Jul 03, 2007 02:11
I feel so low, so sad right now. This summer is turning out to be horrible. I look back at how happy I was at this date one year ago and I can't even grasp how much my life has changed. Its like a bad dream that just won't end. Its as if all the momentum in my life has come to a complete halt. I started sliding backwards back in May and everyday that passes the speed picks up. Spinning out of control, trying to keep my head above the water, I feel so lost. Sometimes its too much for me. I used to cry and afterwords I would feel better, like I had "let it all out". But now when I cry it doesn't help. The tears stop, my eyes burn, my stomach turns and I end up doubled over, dry heaving because of all the anxiety inside of me. I lay in bed, my head pounding, my chest is sore and my hands shake. We have all heard of stories where a spouse is widowed and ends up dying shortly after. The doctors say that after one of them left this earth it was too much for the other. That they simply didn't have the will to keep on living. Thats how I feel.

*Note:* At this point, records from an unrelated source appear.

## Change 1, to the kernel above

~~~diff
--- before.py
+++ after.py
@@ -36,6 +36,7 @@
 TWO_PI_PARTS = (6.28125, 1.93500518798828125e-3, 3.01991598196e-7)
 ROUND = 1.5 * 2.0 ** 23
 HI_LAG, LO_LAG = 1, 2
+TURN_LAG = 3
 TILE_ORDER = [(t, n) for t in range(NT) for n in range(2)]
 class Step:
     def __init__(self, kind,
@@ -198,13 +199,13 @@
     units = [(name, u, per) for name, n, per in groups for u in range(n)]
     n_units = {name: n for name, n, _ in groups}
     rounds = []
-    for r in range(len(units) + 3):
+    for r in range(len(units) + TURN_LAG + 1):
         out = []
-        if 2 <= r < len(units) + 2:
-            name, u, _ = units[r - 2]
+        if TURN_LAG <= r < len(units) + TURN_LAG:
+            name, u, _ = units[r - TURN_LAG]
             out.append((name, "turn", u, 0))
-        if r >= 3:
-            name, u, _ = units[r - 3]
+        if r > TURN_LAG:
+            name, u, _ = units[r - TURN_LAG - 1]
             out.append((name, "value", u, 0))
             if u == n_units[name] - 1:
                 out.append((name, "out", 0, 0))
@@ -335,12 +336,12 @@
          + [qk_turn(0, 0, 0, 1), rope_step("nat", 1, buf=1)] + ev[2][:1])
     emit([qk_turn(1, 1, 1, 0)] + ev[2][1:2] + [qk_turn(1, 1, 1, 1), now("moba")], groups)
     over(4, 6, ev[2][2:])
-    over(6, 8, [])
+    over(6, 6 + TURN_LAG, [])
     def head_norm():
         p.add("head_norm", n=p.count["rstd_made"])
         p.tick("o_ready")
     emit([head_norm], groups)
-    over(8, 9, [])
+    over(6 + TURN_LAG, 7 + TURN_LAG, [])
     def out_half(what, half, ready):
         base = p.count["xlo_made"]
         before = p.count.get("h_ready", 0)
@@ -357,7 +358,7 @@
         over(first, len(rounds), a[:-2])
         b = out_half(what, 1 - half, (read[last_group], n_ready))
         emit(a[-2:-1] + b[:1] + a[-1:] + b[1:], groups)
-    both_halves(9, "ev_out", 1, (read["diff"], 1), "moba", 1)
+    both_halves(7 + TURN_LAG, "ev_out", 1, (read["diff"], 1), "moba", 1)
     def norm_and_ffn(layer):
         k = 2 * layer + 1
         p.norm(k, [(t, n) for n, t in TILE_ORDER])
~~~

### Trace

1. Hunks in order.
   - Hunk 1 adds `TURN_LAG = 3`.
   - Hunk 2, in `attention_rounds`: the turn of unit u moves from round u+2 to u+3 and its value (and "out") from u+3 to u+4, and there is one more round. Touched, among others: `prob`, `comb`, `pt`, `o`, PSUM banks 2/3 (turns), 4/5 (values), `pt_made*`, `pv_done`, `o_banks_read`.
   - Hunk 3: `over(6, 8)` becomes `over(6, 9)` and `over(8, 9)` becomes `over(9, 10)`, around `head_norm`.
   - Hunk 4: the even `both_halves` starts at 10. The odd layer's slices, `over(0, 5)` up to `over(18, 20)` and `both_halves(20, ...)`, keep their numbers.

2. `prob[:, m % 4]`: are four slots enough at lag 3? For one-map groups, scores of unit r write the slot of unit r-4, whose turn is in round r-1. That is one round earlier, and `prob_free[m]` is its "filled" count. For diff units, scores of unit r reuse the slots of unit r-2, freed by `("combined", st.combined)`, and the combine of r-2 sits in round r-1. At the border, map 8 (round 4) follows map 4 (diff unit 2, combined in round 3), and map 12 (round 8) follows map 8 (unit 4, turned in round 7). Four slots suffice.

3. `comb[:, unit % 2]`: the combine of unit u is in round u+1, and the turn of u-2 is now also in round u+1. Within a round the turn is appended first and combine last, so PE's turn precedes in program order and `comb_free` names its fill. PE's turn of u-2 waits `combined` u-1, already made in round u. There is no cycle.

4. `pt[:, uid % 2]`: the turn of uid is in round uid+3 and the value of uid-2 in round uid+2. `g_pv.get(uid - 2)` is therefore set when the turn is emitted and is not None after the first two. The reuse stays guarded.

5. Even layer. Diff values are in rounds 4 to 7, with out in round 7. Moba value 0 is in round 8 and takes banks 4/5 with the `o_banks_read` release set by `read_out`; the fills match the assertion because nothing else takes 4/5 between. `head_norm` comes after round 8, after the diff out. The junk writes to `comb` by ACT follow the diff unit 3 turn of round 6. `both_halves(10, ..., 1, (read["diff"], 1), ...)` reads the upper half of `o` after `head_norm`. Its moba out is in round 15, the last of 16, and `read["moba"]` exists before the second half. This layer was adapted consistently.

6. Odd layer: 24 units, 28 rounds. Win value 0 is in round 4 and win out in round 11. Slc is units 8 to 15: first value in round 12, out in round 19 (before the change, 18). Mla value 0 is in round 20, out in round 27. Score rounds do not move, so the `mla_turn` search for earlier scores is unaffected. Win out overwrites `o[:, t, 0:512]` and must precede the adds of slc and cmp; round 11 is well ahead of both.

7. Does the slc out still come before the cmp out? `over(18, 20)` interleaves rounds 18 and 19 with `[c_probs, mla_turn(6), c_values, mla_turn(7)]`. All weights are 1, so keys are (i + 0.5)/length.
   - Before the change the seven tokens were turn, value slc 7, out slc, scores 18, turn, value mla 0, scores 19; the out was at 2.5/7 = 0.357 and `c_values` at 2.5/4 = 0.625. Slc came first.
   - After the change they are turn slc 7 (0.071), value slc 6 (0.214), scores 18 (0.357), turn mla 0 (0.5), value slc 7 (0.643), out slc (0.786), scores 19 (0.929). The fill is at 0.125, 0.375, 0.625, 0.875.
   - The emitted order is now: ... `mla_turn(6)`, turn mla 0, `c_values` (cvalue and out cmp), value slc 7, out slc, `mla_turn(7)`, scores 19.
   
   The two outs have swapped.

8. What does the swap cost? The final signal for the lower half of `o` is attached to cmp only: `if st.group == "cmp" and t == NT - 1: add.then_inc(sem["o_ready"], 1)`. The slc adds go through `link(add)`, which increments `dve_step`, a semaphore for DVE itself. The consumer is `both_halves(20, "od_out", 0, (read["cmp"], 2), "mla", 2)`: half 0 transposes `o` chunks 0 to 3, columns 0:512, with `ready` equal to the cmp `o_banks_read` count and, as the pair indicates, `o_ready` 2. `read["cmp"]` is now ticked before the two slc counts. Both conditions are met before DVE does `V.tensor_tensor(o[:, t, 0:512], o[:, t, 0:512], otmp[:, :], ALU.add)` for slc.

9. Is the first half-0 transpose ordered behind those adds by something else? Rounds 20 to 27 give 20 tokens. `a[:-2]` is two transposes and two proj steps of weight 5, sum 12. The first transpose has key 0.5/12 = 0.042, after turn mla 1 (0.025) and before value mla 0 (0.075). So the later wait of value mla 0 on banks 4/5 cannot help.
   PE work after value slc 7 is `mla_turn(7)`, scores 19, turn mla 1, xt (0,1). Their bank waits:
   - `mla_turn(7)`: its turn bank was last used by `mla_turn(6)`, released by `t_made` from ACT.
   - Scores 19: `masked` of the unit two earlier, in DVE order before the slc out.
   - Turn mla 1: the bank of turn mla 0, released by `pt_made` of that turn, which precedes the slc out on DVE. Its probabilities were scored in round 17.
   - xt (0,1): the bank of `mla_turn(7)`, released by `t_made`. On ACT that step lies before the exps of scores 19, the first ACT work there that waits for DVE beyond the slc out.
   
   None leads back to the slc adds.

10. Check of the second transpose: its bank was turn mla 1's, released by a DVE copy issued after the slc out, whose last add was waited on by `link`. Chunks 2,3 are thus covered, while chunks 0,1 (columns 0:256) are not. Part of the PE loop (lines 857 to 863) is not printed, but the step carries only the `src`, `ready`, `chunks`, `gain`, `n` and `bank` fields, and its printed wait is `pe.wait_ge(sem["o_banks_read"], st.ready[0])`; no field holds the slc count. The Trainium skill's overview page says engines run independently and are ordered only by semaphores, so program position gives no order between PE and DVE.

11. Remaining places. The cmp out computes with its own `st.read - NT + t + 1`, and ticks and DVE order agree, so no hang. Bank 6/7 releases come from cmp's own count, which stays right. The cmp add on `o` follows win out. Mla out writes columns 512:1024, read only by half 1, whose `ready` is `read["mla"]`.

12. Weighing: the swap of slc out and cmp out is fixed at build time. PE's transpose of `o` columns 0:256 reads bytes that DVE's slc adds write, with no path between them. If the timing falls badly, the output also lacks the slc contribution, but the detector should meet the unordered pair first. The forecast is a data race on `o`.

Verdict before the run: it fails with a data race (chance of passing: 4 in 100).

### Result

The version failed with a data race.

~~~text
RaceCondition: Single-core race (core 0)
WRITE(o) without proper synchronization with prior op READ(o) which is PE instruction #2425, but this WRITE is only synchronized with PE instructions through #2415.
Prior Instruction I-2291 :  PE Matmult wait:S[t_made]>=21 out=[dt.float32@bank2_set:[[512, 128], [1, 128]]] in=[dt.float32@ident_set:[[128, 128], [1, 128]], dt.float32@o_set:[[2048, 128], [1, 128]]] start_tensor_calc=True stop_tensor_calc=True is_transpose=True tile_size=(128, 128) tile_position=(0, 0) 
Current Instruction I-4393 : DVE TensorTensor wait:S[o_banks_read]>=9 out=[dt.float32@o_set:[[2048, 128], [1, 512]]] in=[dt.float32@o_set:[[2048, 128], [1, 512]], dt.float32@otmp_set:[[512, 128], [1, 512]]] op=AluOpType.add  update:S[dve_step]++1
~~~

But its so much more then him leaving me. Its Muncie, its Ball State, its my parents messy divorce. Its too much and everyday that goes by only confirms my fears that I will not be able to recover from this summer; at least not in the near future. I want to escape, I want to go somewhere that I will be happy. But I know of no such place. Everywhere I can think of is tainted with past memories, memories that torment and haunt me. Times I cannot let go of. I am becoming emotionally dead. I can't remember the last time I felt 100% carefree and happy. The only feelings I have inside of me now are those of sorrow, loss, and pain. However the worse one of all, a void that has been left in my life, one I don't think I will ever be able to fill.